If at all possible, do not use credit cards. Credit card debt has become a major burden for many people who are finding it almost impossible to get rid of. One or two credit cards are great to have in case of emergencies, but not to use for frivolous purchases or to live on. Paying cash is the best option and you should always have enough cash set aside to take care of you and your family for at least four to six months or longer.

  • Credit card debt has ruined the credit ratings of many people and is one of the reasons so many are finding it necessary to declare bankruptcy.
  • The way the high daily compounded interest is calculated on credit cards, even if the balance on the card is just a few thousand dollars, if you pay just the minimum payments on them every month, it will take many years to pay off the remaining balance.
  • In fact, many people may never pay off their credit card debt.

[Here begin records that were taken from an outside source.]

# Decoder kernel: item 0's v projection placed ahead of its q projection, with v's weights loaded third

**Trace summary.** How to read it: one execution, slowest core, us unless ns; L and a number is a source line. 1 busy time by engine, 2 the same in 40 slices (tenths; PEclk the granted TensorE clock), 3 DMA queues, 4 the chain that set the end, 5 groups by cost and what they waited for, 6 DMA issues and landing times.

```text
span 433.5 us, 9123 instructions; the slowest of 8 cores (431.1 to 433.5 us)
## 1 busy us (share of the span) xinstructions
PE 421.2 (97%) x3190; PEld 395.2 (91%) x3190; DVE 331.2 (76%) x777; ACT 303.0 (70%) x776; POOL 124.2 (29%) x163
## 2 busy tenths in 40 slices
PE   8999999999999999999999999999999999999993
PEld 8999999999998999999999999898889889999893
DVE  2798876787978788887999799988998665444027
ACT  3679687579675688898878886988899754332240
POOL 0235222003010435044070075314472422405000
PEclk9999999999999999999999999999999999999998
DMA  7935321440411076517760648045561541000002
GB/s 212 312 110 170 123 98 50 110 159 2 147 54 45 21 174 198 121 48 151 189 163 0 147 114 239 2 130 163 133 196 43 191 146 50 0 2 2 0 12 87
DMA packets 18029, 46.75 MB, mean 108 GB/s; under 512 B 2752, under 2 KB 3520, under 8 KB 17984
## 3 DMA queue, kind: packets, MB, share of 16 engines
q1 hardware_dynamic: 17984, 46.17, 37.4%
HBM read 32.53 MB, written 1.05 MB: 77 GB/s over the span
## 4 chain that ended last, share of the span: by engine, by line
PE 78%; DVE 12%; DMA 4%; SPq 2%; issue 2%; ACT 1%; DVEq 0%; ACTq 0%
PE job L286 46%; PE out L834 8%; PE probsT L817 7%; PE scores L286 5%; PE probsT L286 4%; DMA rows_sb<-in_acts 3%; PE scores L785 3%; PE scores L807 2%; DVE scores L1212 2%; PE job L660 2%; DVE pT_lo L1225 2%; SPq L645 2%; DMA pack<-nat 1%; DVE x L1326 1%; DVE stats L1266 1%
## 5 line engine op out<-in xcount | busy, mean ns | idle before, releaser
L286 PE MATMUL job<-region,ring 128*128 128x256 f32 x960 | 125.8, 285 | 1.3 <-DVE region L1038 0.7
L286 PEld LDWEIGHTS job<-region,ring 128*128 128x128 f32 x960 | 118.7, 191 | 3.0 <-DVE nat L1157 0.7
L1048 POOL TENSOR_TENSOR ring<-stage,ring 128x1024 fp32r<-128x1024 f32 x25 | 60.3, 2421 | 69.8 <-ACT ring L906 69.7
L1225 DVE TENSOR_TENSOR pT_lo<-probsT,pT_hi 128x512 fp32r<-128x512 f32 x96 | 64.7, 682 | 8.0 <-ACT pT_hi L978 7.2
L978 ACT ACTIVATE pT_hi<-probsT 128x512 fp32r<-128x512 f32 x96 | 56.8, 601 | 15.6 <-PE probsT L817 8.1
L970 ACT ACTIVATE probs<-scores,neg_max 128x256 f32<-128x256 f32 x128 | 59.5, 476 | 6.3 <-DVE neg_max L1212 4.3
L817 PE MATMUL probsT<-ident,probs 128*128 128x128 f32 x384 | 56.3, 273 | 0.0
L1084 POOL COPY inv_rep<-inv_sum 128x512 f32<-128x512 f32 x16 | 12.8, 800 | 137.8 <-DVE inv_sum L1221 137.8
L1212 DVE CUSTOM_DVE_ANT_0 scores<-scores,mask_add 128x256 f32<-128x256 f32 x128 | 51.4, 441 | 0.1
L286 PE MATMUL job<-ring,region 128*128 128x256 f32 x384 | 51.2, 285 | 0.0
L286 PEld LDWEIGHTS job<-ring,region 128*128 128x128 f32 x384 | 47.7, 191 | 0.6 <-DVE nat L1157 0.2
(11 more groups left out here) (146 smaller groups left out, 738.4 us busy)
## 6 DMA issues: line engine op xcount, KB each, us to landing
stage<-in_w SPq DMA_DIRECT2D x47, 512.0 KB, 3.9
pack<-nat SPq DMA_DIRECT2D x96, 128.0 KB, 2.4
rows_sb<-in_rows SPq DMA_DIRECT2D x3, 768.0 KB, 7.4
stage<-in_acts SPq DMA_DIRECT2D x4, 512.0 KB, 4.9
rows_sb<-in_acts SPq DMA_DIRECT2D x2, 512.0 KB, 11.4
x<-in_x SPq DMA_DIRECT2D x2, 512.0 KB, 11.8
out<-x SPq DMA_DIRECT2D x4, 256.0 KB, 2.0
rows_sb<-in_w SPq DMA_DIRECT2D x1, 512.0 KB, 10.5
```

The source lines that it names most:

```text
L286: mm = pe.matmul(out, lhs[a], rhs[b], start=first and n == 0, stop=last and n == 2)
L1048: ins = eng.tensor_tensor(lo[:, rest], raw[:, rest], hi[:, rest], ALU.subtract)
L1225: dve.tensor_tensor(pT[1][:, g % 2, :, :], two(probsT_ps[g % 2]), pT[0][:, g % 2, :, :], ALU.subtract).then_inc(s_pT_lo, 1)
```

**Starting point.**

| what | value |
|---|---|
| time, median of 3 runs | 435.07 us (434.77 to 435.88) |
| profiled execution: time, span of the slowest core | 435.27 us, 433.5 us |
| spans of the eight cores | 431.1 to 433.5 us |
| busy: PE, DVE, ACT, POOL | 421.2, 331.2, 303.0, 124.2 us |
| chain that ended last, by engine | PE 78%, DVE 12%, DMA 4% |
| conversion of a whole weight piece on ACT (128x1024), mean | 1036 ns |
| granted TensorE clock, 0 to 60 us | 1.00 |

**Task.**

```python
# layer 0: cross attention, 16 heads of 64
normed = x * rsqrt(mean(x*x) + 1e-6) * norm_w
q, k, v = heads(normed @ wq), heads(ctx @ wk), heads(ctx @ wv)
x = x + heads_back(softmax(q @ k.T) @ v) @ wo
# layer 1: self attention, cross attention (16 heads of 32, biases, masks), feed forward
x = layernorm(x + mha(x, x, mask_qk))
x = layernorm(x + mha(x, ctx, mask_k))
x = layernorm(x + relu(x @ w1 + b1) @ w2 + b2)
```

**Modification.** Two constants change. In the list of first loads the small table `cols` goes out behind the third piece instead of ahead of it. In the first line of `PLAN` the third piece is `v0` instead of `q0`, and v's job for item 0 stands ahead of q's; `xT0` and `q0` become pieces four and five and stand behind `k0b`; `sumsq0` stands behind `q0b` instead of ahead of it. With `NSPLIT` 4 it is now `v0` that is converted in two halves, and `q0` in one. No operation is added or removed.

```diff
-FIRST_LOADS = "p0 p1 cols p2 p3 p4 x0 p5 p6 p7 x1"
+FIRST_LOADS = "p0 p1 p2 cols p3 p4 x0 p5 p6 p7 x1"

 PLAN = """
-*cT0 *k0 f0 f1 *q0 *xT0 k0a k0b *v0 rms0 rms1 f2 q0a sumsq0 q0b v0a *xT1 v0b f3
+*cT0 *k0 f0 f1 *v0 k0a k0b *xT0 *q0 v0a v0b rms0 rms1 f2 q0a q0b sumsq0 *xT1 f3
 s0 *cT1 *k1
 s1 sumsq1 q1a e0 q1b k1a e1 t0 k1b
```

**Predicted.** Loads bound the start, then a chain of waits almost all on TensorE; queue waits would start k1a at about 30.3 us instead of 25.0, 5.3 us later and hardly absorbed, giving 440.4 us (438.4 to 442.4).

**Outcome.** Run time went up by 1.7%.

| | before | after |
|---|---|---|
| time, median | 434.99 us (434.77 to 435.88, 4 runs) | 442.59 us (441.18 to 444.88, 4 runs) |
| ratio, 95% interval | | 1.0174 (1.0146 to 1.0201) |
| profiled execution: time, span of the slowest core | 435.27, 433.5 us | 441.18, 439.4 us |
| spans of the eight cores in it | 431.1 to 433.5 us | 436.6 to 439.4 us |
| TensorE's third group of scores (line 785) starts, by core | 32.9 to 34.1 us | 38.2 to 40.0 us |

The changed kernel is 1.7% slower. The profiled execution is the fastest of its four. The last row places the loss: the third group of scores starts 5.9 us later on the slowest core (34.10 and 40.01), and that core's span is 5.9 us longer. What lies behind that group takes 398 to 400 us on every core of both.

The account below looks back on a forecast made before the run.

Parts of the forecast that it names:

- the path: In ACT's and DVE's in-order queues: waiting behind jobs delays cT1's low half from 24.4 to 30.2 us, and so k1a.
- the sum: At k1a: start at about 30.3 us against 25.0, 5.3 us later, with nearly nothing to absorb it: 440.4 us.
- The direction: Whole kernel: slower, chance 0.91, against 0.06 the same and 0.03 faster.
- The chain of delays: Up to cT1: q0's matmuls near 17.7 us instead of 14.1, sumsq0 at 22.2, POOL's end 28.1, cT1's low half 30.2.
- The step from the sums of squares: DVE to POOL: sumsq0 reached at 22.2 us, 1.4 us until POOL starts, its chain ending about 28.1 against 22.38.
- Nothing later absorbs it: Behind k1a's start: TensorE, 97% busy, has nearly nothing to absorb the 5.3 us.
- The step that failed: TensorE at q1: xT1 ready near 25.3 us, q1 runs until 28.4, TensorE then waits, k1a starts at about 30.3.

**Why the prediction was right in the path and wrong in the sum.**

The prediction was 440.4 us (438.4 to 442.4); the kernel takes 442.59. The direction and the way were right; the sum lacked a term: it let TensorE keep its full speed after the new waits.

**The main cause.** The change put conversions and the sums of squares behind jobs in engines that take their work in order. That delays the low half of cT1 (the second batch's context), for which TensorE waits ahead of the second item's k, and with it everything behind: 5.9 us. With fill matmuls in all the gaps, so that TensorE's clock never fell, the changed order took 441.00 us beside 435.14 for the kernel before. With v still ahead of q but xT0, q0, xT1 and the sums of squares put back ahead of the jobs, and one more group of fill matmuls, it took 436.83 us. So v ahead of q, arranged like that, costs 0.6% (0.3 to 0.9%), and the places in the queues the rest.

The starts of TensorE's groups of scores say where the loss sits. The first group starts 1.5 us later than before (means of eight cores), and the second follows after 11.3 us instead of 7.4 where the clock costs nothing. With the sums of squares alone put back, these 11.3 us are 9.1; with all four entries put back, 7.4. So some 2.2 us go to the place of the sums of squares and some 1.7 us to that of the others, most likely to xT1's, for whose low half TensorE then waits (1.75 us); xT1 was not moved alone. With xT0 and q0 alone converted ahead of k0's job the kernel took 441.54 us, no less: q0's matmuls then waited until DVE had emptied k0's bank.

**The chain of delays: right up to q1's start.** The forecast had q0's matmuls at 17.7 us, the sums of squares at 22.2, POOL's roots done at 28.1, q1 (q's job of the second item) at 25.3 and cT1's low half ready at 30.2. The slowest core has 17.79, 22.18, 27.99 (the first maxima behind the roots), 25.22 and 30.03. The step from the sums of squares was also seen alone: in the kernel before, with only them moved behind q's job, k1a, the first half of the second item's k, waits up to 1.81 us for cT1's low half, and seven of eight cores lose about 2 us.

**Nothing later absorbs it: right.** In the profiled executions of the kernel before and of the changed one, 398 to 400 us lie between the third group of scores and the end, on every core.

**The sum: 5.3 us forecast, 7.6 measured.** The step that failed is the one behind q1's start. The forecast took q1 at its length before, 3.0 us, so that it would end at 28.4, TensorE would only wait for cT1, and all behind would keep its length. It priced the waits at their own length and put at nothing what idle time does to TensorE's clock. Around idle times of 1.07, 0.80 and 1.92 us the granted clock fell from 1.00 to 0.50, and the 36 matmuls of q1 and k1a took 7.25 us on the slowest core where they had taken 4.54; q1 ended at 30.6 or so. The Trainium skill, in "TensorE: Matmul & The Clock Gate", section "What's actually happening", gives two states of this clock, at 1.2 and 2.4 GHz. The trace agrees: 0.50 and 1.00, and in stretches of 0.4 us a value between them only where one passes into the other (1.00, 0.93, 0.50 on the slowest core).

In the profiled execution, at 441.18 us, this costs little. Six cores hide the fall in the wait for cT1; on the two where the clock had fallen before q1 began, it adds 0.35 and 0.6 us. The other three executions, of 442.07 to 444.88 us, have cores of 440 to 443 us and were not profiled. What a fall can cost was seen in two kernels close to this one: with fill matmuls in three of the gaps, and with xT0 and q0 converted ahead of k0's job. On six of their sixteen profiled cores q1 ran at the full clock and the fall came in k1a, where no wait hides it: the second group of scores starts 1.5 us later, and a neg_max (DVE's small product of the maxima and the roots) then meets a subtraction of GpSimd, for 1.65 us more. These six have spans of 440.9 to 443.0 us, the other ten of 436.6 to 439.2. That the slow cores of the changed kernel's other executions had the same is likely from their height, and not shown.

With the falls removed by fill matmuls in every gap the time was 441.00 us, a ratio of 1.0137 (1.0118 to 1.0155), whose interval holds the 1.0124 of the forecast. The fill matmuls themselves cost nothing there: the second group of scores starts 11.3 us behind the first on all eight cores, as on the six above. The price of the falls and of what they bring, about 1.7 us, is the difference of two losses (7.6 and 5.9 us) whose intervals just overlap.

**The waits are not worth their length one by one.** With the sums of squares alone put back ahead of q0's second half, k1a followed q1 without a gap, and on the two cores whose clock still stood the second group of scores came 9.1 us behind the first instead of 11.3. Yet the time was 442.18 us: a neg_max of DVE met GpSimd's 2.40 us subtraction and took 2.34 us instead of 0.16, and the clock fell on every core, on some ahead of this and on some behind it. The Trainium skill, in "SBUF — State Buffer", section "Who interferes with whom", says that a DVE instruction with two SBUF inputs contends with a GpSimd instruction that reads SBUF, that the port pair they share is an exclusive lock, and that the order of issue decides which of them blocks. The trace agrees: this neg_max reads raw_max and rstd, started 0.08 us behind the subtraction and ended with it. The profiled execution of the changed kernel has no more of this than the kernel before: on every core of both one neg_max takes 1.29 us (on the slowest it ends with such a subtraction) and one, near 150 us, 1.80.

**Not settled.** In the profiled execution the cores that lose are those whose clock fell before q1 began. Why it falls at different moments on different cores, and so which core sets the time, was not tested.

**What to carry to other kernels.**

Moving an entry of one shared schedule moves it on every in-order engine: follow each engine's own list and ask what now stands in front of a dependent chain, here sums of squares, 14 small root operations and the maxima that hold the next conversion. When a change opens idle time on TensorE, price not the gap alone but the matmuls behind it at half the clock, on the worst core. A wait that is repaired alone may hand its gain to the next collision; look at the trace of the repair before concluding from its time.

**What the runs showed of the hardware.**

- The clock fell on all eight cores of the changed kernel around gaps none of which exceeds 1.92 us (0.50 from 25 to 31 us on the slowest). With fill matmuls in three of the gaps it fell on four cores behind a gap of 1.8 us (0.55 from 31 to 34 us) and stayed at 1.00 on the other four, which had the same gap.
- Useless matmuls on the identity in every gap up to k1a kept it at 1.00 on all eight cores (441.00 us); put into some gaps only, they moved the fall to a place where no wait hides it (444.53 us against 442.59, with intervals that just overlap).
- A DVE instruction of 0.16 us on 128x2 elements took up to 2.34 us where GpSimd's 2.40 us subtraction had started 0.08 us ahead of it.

If you decide to buy a home, make sure you get a fixed rate loan. Even though interest rates are low at the moment, they may go up suddenly so stay away from adjustable rate mortgages. Today, as you should already know, the real estate market is flooded with foreclosures and short sales. This may seem like an opportune time to buy a home, and it is, but there are still some things that should be considered.

  • Is your job secure for the long term?
  • Can you make the payments by yourself if your spouse is laid off or one or both of you have to take a pay cut?
  • Is the price on the home going to remain steady, go up, or go down? You don't want to buy a home and then find yourself owing more on the home than it is worth.

Although car dealers are offering what seems to be great incentives, such as dealer discounts, rebates and 0 interest loans, unless you absolutely need a new car, you may want to keep the one you have for a little longer.

  • Cars don't go up in value. In fact, they start losing value as soon as they are purchased and driven off the lot.
  • Although auto dealers are trying everything they can to make cars more affordable, they are still very expensive and the payments are still going to be high.

Remember, debt is a burden regardless to how much it is and regardless to your ability to pay it back. Don't put yourself in a position that will hurt you even more in the future. If you don't make your payments as scheduled, your credit score will drop and that will make it harder for you to get credit in the future if you need it.

Everyone should plan a budget to meet their spending goals and use financial common sense. The best plan of action in today's' economy is to stay away from unnecessary debt. It may be hard to do, but in the long run, it will help secure your financial future.